Le gigantesque plan de relance de 2.000 milliards de dollars qui a désormais le feu vert du Congrès (même s’il n’est pas encore voté) « ne suffira pas à empêcher une forte baisse du PIB [des Etats-Unis] au deuxième trimestre, juge l’économiste Andrew Hunter chez Capital Economics, mais cela devrait contribuer à soutenir la reprise une fois que l’épidémie de coronavirus aura été maîtrisée. » Parmi les mesures de ce plan, le versement aux Américains adultes de 1.200 dollars (contre 1.000 initialement envisagés), avec toutefois des conditions de ressources, comme demandaient par les démocrates. Seuls les adultes gagnant moins de 99.000 dollars par an recevront ce montant. Les enfants recevront 500 dollars. Ce qui portera le coût total de cette mesure à environ 300 milliards de dollars.

Les prêts aux petites entreprises, qui se transformeront en subventions si celles-ci les utilisent pour maintenir leur masse salariale, coûteront près de 370 milliards de dollars.
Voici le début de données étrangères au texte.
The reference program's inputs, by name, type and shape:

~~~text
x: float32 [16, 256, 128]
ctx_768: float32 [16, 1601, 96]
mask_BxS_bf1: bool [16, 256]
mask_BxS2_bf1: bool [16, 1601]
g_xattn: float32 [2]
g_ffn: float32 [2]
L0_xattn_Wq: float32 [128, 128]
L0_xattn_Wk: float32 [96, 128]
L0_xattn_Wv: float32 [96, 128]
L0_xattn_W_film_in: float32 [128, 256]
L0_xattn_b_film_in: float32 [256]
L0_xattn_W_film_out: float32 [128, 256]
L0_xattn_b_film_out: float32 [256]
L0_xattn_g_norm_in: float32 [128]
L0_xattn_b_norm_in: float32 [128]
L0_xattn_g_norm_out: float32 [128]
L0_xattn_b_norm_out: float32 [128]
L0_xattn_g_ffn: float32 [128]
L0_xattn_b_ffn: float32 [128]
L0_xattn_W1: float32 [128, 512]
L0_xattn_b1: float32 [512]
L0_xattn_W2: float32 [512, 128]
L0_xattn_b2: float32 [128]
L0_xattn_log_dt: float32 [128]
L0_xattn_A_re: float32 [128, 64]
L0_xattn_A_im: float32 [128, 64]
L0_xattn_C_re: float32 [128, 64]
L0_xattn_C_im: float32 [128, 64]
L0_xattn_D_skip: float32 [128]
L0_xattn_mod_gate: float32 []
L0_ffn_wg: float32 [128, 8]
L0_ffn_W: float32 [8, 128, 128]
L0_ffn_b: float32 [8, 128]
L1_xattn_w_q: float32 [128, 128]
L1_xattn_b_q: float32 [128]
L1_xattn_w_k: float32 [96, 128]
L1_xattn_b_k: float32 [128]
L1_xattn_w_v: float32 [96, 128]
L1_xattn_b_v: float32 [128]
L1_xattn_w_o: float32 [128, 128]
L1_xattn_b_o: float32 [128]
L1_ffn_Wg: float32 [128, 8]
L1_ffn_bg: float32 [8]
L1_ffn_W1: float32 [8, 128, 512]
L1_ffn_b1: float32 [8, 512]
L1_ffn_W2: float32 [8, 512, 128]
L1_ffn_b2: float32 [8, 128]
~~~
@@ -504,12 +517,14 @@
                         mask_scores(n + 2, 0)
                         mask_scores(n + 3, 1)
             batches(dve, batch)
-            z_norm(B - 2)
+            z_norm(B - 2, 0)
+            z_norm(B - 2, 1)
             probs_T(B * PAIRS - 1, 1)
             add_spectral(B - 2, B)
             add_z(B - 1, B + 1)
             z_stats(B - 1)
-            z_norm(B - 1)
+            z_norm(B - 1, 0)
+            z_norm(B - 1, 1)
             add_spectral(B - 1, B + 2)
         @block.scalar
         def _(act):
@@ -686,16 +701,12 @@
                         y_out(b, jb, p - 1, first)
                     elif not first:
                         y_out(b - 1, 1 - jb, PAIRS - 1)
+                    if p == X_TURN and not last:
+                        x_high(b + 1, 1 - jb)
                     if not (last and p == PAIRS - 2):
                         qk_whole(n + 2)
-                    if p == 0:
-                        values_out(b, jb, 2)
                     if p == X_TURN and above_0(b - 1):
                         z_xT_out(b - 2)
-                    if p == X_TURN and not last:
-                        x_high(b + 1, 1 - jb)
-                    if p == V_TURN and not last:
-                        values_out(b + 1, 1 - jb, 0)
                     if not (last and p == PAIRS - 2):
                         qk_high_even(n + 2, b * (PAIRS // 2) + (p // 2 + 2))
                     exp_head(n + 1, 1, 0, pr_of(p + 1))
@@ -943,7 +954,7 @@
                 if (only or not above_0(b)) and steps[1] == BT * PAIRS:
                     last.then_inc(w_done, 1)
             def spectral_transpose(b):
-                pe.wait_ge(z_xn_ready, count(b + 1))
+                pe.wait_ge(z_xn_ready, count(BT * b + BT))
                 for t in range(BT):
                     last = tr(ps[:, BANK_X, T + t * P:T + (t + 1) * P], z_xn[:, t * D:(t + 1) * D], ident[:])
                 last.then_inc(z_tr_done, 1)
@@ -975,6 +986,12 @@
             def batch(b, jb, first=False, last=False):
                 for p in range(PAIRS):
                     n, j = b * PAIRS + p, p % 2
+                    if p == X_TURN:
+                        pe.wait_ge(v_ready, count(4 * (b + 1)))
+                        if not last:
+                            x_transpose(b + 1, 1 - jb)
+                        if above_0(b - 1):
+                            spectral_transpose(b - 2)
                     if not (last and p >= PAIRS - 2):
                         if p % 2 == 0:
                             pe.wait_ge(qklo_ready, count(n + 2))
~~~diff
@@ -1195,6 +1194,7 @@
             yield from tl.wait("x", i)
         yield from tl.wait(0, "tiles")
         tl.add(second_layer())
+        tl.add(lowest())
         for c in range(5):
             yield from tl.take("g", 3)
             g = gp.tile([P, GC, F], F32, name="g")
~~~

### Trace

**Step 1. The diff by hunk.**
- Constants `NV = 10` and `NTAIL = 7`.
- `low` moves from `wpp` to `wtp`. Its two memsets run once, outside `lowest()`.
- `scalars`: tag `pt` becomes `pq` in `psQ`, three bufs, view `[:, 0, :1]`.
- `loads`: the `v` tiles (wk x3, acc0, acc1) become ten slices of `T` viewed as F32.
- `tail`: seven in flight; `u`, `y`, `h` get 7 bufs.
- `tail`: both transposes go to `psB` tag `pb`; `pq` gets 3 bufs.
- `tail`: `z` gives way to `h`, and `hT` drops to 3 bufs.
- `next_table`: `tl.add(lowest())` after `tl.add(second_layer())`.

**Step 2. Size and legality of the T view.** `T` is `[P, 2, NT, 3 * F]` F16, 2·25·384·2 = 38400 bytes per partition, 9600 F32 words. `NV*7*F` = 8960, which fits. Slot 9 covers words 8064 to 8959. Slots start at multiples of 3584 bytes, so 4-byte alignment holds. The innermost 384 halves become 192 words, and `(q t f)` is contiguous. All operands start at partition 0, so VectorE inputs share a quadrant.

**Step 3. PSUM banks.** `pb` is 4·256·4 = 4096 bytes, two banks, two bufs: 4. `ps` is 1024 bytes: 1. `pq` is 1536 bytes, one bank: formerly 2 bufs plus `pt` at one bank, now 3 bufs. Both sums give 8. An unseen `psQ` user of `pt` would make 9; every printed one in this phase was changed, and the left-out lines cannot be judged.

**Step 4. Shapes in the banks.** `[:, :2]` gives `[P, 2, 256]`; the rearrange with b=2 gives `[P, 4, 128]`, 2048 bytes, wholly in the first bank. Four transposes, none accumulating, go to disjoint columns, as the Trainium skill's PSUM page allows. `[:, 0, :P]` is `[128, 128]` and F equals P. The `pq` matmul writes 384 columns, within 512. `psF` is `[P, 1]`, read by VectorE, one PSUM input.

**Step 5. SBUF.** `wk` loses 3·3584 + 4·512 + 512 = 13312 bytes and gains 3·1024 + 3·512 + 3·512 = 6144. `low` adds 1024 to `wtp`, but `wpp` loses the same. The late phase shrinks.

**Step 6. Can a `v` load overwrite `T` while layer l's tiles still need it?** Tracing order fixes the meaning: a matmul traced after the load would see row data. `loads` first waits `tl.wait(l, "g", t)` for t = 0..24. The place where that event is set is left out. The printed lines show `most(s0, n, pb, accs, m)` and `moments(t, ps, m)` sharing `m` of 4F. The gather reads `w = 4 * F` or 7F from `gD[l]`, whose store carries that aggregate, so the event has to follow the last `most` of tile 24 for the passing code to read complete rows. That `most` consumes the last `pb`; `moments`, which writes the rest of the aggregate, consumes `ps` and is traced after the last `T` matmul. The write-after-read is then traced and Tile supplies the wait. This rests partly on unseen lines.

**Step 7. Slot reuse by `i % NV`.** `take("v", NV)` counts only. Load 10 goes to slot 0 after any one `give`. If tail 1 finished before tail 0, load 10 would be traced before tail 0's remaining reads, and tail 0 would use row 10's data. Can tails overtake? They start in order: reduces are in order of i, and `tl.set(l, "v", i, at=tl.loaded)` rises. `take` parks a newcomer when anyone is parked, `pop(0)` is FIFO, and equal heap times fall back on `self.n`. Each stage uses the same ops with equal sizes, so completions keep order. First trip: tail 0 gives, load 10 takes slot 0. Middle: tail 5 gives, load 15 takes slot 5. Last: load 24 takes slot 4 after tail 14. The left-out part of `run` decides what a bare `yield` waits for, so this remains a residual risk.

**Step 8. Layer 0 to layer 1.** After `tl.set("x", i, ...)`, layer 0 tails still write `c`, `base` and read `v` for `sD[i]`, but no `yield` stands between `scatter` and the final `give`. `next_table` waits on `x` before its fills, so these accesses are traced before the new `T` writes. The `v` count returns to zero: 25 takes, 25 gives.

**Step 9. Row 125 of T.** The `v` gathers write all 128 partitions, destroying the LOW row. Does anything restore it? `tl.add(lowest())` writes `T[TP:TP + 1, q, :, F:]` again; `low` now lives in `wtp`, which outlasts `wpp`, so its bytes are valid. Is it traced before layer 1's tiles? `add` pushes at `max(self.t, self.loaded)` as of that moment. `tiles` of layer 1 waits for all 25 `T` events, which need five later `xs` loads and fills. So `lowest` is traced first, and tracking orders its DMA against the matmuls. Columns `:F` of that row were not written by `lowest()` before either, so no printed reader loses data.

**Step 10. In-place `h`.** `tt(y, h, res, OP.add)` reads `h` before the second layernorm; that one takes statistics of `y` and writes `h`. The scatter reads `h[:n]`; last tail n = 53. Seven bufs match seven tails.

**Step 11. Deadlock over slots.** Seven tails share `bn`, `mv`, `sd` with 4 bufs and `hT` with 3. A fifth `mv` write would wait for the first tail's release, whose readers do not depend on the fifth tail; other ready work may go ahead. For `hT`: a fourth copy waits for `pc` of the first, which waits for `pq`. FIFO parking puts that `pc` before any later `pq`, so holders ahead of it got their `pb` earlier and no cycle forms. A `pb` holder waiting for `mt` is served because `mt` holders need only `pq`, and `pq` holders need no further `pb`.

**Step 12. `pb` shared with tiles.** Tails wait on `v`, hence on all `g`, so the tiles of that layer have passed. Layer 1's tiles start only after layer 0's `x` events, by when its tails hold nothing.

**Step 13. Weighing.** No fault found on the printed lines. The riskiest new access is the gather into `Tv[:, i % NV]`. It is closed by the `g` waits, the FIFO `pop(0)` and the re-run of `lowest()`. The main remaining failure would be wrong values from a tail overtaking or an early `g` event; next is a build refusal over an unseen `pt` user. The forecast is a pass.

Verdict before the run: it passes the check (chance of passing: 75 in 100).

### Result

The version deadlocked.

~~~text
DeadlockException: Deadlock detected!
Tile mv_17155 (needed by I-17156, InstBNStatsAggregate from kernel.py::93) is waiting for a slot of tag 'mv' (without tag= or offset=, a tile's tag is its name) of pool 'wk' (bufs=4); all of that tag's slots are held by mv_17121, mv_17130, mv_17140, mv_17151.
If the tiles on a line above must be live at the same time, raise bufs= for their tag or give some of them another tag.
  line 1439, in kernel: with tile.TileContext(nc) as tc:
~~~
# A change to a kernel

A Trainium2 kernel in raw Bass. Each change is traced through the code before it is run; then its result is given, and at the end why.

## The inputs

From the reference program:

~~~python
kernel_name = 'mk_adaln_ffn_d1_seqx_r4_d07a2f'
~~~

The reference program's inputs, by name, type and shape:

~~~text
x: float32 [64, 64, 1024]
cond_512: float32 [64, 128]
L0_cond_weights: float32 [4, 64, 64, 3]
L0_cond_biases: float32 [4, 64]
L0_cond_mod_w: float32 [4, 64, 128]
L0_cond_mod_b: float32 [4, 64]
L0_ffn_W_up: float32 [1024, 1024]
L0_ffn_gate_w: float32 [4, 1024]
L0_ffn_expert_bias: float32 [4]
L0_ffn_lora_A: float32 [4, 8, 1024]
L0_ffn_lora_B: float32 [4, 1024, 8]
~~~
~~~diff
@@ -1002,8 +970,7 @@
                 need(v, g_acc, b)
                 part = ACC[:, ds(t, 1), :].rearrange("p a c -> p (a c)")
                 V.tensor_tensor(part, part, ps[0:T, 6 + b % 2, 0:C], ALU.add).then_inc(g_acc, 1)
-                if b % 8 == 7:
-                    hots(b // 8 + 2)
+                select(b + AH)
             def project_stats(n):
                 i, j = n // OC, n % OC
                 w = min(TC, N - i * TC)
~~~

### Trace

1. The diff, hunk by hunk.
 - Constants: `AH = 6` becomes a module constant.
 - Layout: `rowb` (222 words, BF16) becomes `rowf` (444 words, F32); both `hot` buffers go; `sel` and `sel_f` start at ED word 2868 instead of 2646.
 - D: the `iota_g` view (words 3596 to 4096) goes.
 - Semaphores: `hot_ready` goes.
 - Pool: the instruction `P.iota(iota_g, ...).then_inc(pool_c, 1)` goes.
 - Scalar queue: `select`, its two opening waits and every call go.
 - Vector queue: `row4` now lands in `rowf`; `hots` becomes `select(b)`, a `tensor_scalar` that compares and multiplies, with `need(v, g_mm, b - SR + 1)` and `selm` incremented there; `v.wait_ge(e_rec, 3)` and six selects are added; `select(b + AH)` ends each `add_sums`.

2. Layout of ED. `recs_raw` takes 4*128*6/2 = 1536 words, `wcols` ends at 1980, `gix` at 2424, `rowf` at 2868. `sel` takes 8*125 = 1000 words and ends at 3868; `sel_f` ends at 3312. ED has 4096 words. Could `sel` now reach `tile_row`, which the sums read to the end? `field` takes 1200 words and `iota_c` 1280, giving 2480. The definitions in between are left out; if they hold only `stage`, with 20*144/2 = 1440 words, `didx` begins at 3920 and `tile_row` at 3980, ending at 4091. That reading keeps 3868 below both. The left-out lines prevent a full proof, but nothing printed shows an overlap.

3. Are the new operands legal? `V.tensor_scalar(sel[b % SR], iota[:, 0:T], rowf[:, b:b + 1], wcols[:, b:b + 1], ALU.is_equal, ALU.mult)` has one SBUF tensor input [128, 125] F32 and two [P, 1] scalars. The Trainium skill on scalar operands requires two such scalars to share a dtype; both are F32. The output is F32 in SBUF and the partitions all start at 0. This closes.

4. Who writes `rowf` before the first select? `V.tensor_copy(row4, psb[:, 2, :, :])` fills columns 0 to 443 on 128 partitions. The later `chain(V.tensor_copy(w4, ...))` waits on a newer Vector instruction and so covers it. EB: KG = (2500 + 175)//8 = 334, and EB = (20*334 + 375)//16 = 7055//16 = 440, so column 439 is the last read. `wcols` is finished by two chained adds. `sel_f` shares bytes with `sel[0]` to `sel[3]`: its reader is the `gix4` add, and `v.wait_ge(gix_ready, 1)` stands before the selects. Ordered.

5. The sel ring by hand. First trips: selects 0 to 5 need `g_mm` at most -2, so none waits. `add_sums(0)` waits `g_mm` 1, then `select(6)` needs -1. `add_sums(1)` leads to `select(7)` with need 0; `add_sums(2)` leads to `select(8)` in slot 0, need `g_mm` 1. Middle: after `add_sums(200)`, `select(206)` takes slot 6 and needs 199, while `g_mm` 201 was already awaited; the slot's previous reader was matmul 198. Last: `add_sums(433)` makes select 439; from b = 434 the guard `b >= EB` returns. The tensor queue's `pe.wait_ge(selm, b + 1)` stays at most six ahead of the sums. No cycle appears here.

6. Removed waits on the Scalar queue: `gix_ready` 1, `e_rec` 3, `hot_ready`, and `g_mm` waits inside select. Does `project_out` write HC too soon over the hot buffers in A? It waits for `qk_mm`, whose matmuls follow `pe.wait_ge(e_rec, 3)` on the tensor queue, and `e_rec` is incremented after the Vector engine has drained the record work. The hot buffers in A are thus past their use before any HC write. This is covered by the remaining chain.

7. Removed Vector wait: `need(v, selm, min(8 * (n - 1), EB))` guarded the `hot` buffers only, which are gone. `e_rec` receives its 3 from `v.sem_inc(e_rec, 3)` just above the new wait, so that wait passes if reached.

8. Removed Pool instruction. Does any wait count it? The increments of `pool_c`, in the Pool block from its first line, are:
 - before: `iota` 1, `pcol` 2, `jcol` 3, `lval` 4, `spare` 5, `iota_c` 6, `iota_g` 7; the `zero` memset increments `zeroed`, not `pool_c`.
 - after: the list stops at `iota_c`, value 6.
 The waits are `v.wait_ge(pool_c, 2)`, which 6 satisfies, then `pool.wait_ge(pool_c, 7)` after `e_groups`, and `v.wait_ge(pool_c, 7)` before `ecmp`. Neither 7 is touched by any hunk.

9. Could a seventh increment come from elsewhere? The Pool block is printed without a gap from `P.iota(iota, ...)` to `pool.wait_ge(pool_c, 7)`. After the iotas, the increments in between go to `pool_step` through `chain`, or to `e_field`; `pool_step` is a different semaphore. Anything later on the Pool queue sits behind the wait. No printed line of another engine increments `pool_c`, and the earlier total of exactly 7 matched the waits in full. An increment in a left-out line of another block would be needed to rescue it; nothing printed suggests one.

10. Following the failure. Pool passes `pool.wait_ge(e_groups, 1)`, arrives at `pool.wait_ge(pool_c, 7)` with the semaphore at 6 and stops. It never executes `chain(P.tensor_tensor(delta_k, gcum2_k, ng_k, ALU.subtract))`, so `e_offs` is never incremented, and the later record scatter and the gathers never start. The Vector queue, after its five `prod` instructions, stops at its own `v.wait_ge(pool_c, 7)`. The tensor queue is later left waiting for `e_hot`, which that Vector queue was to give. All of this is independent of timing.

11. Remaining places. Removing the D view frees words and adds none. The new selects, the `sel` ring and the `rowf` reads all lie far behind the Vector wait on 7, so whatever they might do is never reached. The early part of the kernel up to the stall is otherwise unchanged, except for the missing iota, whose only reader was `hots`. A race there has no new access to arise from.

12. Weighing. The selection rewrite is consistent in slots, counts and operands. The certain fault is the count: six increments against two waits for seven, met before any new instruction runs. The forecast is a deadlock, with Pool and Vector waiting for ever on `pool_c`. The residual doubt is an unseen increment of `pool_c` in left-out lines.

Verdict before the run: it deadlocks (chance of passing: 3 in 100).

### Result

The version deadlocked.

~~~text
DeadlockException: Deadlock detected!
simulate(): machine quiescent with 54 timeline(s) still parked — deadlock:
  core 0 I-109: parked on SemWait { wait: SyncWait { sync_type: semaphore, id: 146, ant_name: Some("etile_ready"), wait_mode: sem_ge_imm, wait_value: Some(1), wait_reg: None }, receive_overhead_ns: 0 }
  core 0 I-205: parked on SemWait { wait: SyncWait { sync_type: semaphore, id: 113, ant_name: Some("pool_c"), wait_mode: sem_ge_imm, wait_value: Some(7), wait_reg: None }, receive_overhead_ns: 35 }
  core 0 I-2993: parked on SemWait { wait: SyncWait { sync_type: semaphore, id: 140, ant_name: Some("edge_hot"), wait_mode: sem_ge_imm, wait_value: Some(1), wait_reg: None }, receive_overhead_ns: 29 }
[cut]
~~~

Autre mesure importante, pour 200 milliards de dollars, les législateurs ont accepté une augmentation temporaire significative de l’assurance chômage qui couvrira 100% des salaires perdus pendant quatre mois, une décision « sans doute stimulée, avance-t-on chez Capital Economics, par les rapports faisant état d’une augmentation sans précédent des demandes d’allocations de chômage dans le pays au cours de la semaine dernière. »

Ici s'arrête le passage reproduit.